Indirect effects from systemic hypoxia, respiratory distress, sepsis, inflammatory responses, and cytokine storm, among others, secondary to from SARS-CoV-2 infection could also cause metabolic decompensation or stress [20–24], resulting in insulin resistance DKA. This pathway to DKA is likely a result of pancreatic beta cell exhaustion due dramatic hyperglycemia from inflammation and steroids which cause acute overactivation of beta cells, likely in the context of chronic hyperstimulation due to insulin resistance in a diabetes or pre-diabetes status [37, 38, 45, 46].

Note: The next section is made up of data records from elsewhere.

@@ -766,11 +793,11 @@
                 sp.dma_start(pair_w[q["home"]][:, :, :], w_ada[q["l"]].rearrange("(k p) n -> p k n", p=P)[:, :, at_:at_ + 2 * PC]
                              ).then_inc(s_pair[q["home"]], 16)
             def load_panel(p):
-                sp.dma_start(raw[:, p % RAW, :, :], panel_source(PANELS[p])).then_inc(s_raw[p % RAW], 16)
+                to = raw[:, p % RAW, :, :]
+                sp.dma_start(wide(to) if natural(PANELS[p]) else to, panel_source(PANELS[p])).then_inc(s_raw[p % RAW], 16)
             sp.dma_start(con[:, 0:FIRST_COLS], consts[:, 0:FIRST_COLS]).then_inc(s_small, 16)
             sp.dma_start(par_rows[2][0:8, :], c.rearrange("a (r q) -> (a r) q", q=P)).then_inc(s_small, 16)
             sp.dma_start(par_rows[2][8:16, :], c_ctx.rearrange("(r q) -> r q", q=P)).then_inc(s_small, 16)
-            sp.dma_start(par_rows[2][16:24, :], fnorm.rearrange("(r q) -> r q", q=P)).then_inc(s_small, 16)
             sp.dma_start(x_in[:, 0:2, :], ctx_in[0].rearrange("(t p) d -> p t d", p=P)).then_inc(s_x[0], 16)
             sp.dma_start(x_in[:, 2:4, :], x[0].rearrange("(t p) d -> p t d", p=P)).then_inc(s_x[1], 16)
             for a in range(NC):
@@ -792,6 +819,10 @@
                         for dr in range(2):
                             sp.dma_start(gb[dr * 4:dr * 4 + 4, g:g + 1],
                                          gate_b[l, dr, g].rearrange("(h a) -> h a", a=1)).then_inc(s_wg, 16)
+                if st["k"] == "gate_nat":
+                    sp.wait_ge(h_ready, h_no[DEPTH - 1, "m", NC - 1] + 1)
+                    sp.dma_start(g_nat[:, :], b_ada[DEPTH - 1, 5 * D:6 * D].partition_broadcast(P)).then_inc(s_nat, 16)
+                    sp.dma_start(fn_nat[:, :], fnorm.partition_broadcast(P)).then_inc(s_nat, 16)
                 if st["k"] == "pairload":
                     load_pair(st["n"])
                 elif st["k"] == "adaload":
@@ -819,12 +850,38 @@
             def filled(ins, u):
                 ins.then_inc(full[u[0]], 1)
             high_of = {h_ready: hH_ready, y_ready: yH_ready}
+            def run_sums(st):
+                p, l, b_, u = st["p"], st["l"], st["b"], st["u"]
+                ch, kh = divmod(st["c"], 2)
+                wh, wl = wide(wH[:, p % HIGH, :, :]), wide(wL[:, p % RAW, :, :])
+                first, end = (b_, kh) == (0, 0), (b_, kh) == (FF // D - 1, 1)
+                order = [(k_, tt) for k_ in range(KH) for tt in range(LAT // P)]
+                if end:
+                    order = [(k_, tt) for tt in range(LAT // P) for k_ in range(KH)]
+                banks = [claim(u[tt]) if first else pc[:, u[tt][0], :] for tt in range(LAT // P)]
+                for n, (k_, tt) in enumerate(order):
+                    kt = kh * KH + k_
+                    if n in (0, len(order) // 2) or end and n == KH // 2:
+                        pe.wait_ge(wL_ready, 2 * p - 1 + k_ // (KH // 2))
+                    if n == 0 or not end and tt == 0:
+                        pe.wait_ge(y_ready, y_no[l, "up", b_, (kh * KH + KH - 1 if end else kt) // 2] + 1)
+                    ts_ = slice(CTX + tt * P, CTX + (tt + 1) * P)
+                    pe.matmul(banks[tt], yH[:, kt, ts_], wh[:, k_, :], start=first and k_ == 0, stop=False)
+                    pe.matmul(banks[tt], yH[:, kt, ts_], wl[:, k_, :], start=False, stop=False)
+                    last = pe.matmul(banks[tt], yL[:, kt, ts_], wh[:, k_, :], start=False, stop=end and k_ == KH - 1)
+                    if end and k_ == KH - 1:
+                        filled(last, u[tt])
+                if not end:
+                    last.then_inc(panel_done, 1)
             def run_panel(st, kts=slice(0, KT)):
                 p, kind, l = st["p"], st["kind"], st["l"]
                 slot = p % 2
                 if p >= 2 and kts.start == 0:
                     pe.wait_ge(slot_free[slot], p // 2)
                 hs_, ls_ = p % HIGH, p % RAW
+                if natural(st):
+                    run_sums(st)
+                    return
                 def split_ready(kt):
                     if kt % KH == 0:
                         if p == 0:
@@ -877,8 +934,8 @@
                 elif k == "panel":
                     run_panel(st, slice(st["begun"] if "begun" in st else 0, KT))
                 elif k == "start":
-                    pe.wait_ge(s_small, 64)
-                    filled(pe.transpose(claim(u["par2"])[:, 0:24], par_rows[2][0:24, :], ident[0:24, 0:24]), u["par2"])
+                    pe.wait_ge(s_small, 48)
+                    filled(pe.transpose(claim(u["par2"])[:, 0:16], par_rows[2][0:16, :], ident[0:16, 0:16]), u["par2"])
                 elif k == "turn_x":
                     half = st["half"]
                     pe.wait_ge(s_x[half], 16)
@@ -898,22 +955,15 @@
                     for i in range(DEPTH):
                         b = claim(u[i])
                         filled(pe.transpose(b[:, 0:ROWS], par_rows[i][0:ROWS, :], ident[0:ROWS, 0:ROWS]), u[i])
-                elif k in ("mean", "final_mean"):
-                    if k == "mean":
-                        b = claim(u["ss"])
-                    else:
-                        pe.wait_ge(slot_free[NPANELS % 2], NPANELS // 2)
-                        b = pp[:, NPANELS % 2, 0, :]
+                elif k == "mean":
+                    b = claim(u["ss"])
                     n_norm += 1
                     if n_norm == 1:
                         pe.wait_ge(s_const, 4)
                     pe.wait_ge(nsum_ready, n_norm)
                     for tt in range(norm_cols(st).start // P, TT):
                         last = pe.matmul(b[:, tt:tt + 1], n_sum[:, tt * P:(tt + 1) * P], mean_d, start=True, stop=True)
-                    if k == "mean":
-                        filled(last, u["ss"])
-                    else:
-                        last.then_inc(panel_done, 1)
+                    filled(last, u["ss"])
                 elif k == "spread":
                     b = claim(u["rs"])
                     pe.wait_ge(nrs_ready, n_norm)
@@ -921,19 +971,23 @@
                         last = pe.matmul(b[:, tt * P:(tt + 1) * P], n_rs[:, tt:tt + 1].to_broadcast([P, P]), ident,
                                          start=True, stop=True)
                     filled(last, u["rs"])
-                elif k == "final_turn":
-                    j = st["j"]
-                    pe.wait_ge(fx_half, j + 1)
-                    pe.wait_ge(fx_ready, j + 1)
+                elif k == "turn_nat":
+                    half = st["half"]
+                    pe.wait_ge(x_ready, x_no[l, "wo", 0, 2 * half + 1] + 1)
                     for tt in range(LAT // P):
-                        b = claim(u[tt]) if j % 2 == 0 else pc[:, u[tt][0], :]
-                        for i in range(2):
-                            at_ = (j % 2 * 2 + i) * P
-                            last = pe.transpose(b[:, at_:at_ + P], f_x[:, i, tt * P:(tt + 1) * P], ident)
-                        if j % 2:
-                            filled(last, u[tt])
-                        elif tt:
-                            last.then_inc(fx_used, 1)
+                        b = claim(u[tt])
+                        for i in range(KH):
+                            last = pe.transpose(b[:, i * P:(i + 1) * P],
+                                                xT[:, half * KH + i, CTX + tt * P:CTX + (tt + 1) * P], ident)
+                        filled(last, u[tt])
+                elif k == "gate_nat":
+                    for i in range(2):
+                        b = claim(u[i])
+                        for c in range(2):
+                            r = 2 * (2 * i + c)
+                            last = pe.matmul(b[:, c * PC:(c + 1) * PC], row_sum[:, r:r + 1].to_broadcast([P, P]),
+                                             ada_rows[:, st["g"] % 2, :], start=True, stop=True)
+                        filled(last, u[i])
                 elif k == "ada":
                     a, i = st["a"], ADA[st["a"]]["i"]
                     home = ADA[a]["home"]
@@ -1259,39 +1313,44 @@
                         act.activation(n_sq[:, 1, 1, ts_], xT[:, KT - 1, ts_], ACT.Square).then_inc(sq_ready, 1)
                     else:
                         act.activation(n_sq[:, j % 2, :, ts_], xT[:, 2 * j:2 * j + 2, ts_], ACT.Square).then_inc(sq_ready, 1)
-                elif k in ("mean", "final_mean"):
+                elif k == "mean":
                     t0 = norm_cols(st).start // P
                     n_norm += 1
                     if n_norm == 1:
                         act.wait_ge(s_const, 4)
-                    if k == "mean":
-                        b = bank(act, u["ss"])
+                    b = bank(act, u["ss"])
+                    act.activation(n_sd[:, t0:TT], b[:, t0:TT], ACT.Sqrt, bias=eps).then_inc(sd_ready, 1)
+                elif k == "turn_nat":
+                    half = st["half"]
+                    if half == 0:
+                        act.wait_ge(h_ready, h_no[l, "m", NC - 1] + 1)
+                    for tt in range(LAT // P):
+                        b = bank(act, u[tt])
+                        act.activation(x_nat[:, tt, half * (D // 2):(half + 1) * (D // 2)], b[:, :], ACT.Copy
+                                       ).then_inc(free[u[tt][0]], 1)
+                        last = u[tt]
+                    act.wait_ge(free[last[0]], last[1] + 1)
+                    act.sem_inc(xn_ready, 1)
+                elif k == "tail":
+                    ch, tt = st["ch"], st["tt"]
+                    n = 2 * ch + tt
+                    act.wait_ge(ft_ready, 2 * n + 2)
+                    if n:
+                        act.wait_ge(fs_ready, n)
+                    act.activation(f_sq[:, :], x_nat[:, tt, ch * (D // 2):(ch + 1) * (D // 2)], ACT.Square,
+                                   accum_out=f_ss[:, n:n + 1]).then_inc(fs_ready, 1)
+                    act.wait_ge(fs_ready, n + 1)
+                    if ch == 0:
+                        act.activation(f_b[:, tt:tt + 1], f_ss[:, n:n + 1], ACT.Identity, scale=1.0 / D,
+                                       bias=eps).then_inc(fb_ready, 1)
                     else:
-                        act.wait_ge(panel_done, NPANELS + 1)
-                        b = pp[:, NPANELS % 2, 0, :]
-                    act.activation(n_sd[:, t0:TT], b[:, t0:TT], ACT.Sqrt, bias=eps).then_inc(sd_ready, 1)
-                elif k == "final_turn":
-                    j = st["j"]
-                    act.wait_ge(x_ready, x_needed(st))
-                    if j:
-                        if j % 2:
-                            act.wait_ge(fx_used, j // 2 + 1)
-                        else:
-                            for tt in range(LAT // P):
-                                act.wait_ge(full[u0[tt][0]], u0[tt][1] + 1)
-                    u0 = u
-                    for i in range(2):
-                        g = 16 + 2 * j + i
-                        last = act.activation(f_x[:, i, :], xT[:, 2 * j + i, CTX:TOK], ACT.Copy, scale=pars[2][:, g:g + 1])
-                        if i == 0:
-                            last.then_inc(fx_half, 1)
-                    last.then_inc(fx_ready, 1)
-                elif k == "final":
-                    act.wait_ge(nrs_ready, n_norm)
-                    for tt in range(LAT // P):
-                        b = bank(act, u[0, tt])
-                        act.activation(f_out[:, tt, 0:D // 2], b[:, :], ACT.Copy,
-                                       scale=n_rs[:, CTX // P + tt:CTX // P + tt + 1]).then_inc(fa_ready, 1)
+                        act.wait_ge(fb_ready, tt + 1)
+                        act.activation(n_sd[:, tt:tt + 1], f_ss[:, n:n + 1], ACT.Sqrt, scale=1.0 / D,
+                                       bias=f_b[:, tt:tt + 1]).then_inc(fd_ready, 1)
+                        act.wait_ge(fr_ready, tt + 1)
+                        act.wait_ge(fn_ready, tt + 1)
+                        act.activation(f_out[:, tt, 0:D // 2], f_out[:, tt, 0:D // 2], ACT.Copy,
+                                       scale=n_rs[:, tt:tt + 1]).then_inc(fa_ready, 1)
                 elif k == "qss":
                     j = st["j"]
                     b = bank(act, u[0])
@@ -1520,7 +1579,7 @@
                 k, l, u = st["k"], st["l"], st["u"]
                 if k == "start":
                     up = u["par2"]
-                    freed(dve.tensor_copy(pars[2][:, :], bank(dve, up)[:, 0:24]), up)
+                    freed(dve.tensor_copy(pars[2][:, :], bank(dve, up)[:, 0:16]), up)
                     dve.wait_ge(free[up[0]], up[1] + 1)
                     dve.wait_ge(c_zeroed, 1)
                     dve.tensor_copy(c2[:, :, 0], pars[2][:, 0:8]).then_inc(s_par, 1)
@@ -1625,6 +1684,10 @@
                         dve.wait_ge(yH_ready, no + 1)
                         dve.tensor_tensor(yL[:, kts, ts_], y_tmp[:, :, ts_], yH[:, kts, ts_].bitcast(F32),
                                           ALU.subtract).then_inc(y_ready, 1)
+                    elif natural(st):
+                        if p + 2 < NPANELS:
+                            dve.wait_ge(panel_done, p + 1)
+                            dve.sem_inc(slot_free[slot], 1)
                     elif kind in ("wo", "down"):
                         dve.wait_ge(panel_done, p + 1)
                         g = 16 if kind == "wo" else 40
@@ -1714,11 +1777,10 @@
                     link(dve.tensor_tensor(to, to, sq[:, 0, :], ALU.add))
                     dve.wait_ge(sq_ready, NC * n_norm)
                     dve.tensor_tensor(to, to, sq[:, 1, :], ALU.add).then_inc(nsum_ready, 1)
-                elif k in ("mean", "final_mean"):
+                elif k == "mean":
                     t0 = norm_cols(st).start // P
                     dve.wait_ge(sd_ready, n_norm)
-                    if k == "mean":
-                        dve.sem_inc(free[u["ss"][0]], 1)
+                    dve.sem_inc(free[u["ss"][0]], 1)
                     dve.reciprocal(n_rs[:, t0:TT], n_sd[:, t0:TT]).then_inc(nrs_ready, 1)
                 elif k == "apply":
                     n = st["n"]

Insulin-dependency in COVID-19 patients with DKA is likely some combination of direct viral-mediated beta cell damage and indirect beta cell dysfunction from severe hyperglycemia triggered by SARS-CoV-2 infection.
Limitations
This study has several limitations. It is possible some new-onset T2D patients had pre-existing diabetes of which they were unaware. If undiagnosed diabetes was present in this group, it is most likely to be T2D (but not Type 1 Diabetes) given the advanced age, male gender, and elevated BMI characteristic of T2D. As with any retrospective study, there could be other unintended patient selection bias and unaccounted confounders.